-- Input material --
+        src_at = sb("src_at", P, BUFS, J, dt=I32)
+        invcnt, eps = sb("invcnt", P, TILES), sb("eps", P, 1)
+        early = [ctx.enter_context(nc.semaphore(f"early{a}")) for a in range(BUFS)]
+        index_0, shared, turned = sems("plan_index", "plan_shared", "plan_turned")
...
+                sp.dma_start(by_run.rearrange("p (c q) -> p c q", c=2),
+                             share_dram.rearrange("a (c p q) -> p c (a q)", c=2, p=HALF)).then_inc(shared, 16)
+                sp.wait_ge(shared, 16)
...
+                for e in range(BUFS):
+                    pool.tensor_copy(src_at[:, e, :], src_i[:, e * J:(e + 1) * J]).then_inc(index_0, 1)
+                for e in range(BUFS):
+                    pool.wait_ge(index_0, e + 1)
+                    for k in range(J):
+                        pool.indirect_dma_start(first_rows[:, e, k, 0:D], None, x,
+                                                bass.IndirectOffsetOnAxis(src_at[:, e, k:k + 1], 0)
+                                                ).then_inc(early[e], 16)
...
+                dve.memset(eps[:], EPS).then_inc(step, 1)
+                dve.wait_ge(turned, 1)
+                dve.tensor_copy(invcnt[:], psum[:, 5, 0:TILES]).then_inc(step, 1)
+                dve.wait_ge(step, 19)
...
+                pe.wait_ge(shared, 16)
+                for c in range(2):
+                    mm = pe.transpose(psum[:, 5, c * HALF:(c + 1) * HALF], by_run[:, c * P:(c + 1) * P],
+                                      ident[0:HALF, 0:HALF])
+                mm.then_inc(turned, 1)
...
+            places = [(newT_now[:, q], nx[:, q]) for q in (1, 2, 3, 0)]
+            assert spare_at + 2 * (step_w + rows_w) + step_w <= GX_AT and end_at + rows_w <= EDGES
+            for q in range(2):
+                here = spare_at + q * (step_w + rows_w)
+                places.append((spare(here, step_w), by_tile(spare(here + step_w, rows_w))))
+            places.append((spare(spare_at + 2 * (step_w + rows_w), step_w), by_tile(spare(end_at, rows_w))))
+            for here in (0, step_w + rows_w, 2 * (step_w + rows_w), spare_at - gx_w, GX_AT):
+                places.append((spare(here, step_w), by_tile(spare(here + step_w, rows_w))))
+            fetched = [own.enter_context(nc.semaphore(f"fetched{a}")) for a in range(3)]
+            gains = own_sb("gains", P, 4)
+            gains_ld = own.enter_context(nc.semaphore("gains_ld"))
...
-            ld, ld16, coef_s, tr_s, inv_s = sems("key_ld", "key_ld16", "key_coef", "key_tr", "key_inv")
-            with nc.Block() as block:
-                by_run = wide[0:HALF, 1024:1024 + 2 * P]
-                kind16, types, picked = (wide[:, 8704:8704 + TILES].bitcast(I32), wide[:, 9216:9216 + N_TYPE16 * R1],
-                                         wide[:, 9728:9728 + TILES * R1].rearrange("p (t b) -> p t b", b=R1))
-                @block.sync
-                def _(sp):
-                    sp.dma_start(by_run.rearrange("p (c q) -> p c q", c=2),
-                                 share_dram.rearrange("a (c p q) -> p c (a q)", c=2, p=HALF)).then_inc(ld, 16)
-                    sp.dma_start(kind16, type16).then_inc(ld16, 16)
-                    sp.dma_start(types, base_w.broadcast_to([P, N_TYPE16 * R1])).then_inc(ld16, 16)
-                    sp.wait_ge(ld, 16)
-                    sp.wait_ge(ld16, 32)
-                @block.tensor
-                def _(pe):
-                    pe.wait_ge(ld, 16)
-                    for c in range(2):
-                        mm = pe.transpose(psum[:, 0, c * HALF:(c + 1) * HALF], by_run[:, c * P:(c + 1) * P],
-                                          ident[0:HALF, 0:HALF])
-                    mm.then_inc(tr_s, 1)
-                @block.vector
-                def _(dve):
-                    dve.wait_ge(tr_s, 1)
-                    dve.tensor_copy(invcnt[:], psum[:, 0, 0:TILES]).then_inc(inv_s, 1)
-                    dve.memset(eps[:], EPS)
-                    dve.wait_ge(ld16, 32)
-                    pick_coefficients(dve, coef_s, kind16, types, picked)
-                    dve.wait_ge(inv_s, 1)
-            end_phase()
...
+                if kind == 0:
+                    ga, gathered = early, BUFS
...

-- Aim of the exercise --
Copy out all lines of the listing where the word "types" appears.

-- Solution below --
-                kind16, types, picked = (wide[:, 8704:8704 + TILES].bitcast(I32), wide[:, 9216:9216 + N_TYPE16 * R1],
-                    sp.dma_start(types, base_w.broadcast_to([P, N_TYPE16 * R1])).then_inc(ld16, 16)
-                    pick_coefficients(dve, coef_s, kind16, types, picked)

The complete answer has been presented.